→ **DIRECTIONS**
Please read the records below and return each line holding the string "Pool".

→ **PROVIDED INFORMATION**
________________

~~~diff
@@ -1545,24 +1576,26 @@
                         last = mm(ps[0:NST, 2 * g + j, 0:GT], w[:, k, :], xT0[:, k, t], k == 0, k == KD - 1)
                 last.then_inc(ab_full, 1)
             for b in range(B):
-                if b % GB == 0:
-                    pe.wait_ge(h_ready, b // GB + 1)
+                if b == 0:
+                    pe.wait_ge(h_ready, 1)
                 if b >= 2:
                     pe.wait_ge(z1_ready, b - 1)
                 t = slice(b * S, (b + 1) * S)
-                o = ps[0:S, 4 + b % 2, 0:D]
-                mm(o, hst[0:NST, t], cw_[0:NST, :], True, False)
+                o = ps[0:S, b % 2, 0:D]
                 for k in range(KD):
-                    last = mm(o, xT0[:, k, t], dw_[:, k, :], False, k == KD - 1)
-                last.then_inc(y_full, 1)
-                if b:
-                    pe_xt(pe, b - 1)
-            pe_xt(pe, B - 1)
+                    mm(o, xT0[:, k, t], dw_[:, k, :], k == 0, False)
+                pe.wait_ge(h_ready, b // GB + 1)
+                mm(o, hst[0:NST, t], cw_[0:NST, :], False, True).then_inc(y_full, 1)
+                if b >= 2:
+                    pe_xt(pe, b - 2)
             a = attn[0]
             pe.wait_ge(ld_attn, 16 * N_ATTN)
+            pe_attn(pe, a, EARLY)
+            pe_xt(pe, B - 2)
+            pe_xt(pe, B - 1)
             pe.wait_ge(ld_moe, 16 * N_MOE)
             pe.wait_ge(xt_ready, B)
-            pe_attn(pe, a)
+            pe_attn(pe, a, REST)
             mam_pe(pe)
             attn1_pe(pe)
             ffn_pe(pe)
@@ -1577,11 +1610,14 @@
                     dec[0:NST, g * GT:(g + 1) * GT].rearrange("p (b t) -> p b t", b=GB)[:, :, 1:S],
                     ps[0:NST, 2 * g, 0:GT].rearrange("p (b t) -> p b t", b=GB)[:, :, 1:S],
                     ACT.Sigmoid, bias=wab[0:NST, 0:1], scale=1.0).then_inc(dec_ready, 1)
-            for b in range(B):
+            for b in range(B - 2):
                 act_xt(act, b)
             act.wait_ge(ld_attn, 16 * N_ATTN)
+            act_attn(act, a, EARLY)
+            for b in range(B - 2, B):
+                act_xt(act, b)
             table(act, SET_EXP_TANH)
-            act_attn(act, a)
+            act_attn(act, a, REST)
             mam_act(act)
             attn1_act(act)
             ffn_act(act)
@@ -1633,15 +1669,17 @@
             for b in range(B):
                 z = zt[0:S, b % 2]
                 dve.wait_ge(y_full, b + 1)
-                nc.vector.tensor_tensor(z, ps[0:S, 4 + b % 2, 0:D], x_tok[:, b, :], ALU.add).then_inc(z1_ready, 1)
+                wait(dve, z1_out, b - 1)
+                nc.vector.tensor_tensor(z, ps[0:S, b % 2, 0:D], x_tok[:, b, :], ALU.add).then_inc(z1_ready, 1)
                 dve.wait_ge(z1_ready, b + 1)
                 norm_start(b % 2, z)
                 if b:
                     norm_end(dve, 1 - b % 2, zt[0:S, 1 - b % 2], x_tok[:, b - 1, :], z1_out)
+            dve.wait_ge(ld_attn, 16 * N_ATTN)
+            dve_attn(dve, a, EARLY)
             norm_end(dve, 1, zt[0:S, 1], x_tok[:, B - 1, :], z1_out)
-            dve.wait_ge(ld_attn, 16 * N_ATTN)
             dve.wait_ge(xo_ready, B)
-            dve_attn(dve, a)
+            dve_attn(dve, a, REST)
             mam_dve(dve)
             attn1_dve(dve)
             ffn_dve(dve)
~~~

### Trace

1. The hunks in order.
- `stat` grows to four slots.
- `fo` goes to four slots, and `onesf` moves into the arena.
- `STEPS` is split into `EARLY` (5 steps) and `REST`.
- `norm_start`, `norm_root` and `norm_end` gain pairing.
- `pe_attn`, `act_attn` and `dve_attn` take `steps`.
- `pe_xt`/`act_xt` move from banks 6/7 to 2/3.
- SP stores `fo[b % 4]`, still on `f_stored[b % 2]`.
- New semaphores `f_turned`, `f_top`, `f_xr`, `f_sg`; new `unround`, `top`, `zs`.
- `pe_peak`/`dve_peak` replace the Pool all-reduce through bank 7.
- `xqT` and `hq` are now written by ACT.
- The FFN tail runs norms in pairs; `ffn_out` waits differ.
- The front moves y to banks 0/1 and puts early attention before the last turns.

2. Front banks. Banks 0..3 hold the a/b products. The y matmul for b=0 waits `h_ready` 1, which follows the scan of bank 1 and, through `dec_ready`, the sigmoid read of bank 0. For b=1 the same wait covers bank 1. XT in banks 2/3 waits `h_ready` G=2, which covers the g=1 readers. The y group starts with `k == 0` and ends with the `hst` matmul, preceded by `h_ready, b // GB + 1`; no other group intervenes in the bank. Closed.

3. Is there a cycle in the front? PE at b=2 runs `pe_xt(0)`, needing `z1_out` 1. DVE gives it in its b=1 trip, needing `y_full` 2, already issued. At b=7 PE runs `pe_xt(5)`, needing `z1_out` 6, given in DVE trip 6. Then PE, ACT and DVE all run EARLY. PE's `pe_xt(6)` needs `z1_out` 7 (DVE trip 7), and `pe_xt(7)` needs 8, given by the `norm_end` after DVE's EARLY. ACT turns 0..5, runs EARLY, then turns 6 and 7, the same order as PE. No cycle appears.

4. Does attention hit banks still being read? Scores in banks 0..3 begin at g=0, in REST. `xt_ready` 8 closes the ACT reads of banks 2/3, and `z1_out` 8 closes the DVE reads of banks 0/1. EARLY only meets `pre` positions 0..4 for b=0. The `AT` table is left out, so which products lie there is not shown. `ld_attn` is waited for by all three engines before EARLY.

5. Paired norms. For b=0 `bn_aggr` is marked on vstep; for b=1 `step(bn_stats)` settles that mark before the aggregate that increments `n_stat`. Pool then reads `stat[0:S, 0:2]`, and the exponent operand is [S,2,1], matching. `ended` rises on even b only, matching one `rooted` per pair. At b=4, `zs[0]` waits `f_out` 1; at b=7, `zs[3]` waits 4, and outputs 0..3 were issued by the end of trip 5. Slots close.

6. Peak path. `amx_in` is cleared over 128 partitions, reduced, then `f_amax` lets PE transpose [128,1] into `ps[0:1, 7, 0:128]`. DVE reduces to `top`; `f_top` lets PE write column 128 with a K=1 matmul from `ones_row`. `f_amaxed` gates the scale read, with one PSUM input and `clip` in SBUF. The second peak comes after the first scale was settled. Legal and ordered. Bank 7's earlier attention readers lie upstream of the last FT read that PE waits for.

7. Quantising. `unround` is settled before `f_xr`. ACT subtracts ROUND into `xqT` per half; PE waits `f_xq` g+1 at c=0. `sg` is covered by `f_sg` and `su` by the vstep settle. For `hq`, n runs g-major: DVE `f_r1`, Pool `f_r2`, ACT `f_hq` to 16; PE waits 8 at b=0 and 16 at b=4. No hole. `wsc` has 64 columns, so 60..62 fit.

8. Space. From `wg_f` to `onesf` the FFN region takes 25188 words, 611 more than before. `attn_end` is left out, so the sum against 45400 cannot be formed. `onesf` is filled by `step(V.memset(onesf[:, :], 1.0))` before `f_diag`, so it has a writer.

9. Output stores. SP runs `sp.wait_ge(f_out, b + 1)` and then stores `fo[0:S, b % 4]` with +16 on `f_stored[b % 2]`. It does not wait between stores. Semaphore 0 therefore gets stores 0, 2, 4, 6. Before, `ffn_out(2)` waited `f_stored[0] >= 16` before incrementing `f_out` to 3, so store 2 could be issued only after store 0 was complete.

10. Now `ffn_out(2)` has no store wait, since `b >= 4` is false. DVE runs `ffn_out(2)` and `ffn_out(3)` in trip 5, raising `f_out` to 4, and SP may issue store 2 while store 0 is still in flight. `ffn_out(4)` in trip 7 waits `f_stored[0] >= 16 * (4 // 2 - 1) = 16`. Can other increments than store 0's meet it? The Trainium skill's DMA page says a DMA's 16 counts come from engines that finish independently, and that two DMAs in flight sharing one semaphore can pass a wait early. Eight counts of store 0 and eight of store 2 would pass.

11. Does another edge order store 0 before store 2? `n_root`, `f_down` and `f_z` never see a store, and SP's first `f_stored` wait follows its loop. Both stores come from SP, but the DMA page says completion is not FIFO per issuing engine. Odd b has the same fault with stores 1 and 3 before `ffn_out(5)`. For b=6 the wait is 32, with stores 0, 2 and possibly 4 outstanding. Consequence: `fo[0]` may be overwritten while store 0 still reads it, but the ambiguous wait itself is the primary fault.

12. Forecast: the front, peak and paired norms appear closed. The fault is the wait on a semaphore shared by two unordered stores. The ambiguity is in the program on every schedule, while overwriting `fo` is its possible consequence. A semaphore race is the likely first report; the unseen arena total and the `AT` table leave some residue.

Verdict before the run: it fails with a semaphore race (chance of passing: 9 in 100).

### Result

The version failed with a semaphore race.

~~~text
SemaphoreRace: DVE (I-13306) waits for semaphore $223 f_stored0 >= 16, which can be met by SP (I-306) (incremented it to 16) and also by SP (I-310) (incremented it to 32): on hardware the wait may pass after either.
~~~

________________

→ **RESPONSE**
- `pe_peak`/`dve_peak` replace the Pool all-reduce through bank 7.
5. Paired norms. For b=0 `bn_aggr` is marked on vstep; for b=1 `step(bn_stats)` settles that mark before the aggregate that increments `n_stat`. Pool then reads `stat[0:S, 0:2]`, and the exponent operand is [S,2,1], matching. `ended` rises on even b only, matching one `rooted` per pair. At b=4, `zs[0]` waits `f_out` 1; at b=7, `zs[3]` waits 4, and outputs 0..3 were issued by the end of trip 5. Slots close.
7. Quantising. `unround` is settled before `f_xr`. ACT subtracts ROUND into `xqT` per half; PE waits `f_xq` g+1 at c=0. `sg` is covered by `f_sg` and `su` by the vstep settle. For `hq`, n runs g-major: DVE `f_r1`, Pool `f_r2`, ACT `f_hq` to 16; PE waits 8 at b=0 and 16 at b=4. No hole. `wsc` has 64 columns, so 60..62 fit.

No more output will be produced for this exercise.